When we look at both advertisements we see that their use of colours are very different from each other, Dior’s advert is brighter with its gold while the Dolce & Gabbana’s advert uses grey, black and white. The color gold shares many of the attributes of yellow and yellow is linked to softness so it associated as female colour. It is associated with wealth and elegance. This could symbolize that the perfume makes you a classy elegant female, which is what maybe showing that this is the perfect women and women should be, it would look ‘unnatural’ for the Dolce &Gabbana advert to be gold or the model to be dressed in gold. Dolce & Gabbana’s use of colours is more firm, and bland, their use of block colours could show that this is how men should be portrayed. We see quite often that women’s adverts tend to be brighter then men’s perfume for example the Dolce & Gabbana perfume for women we can see the use the colour pink while Emporio Armani Diamond for men is shown in Black and White
We could also see the background of the Dolce and Gabbana advertisement has been photographed in a wealthy house by the look of the long curtains and windows.
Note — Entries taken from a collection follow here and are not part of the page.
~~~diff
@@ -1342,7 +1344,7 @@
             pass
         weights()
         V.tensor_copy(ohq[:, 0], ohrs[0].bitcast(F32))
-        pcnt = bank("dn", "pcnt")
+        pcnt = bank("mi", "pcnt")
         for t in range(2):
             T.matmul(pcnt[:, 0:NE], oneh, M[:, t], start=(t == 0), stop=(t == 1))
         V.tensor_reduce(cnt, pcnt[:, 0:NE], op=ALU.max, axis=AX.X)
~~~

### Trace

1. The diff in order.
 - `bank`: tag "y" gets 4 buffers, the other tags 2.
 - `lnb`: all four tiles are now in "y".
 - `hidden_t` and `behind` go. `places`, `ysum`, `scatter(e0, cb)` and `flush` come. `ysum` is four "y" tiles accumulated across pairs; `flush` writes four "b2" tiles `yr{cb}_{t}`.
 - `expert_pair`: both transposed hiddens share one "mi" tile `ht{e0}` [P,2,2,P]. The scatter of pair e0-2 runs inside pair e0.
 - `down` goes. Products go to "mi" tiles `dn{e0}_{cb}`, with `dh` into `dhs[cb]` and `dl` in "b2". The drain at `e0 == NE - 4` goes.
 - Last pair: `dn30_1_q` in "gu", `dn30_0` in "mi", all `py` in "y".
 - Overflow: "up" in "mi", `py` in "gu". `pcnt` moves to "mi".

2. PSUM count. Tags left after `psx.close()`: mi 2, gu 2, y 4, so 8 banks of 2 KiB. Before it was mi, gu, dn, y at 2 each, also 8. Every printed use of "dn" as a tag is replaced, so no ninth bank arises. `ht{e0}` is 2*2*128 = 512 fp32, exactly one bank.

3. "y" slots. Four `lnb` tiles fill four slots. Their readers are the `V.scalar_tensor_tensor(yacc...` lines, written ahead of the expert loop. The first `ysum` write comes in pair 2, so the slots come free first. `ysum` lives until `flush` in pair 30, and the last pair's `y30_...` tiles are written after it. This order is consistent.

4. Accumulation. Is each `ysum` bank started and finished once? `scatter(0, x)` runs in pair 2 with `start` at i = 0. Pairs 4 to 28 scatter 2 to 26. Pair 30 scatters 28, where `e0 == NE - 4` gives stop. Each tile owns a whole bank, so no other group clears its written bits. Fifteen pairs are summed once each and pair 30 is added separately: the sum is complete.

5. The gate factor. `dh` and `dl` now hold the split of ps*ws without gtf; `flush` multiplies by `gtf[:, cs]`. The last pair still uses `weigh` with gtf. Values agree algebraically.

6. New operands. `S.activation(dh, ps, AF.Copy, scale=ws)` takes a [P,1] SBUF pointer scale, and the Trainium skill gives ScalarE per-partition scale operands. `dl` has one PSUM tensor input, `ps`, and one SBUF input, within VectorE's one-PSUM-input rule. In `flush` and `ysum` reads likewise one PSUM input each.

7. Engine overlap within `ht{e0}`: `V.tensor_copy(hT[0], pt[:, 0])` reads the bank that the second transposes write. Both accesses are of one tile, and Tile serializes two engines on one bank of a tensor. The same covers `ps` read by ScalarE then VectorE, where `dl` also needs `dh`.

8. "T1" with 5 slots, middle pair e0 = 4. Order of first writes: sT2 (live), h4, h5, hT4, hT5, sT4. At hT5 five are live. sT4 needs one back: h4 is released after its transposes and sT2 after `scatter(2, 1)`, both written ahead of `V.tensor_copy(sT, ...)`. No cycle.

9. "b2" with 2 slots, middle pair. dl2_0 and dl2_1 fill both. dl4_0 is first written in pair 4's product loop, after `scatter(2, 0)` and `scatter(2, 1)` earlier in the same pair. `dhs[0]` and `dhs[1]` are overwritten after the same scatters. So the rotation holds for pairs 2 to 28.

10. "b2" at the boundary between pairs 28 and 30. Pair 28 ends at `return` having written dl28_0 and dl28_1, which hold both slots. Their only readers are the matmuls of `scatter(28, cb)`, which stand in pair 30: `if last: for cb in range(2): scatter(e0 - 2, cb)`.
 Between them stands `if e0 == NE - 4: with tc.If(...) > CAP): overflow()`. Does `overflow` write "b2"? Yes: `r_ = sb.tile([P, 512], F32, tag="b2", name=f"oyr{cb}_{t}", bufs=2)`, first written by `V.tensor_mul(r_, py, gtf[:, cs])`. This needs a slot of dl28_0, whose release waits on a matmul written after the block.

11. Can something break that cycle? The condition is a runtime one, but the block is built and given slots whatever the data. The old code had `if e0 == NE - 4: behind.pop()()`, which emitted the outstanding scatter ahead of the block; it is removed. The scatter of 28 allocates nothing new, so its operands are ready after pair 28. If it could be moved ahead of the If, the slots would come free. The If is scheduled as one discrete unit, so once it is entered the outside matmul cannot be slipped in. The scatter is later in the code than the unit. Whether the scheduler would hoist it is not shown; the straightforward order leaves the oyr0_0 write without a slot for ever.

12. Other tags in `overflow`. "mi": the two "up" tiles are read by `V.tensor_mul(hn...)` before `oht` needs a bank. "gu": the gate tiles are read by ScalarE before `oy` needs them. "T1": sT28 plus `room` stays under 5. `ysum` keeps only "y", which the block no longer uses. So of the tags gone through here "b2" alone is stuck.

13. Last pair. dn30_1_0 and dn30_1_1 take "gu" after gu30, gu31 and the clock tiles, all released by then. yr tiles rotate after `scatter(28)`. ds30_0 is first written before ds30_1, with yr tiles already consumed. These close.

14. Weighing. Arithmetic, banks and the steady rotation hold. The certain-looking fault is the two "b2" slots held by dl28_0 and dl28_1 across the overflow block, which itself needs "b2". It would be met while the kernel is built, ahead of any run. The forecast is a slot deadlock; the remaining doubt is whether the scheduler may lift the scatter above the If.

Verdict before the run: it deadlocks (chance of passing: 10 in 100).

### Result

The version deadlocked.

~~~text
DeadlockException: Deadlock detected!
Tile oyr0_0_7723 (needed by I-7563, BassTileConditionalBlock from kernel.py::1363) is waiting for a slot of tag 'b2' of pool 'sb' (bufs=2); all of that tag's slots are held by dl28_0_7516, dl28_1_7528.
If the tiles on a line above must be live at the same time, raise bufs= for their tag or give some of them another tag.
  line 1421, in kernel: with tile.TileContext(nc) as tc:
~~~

This could signify that by purchasing this product you will live this lifestyle. A strong relationship is allowed to be forged between the ‘signifiers,’ (the photographic image of the protagonist and his wealthy environment) and the ‘signified’ which is the linguistically expressed ‘the one gentlemen.’ Therefore, this could show that wealthy men are the perfect gentlemen, so you would convince women that this is your ideal man and would convince men to purchase this product to have ‘beautiful’ women
Going ahead to the dress code of both adverts, I would like to draw attention to the fact that the Dior model is nearly stripping and shows a lot of cleavage and skin, while the Dolce & Gabbana’s model is fully dressed, women are usually shown everywhere as sexy only when half dress ‘Women are coded as erotic’ Laura Mulvey’ for example in Mr and Mrs Smith both are action heroes and both are portrayed as strong yet Angelina Jolie is always half dressed. If we swap the Dior Model for a fully clothed it would highlight the way her image is constructed merely for visual pleasure yet Dolce & Gabbana’s advertisement appeals to all. Within patriarchy women are often shown for male pleasure. Even her pose could also be seen as very seductive, the grabbing of her dress and revealing her cleavage and just the touch of her earrings is determined as quite sexual. General fashion frequently shows women in postures drawn directly from pornography. Shots emphasize bottoms, or reveal women lying in inviting postures, legs apart’ (Coward 1984: 59) so we could simply just say sex sells. The way the camera approaches the representation of the model, the close up to her chest could also show how sexual the advertisement is, would show that it is natural to strip down and her body is the ‘natural’ look of a women’s body.

Dolce & Gabbana’s model is dressed in a tuxedo, this would signify to many as sexy, elegant, classy and very masculine like James Bond he doesn’t smile with his mouth but with his eyes, his eyes look straight at you dominant, assertive and sexy like a man should be in life unlike in the Dior’s advert the woman looks away as if to show you herself but she won’t look back at you, so her body is more important than what her face is expressing.

Another key signifier that must be considered is the shape of the bottles. Objects have been often used with ‘gender’ roles for washing machines are talked as female. As such shapes take on gender signifiers. In these adverts the bottles used targets audiences differently. The Dior bottle is curvaceous as though to signify a women’s body, you would not usually see a man’s perfume bottle shaped in that way; the Dolce and Gabbana’s bottle is shaped like a square, which is often linked to masculine perfumes for example Allure and Prada.

Historically patriarchy has dominated mass media and women are coded as erotic and men coded as ‘the dominant’ (Mulvey 1975) we can see how semiotics and signs makes us aware of the cultural values with which we make sense of the world. It reminds us that there is nothing 'natural' about our values; they are social constructs, which influences us in understanding what is a ‘women’ and what is a ‘man’.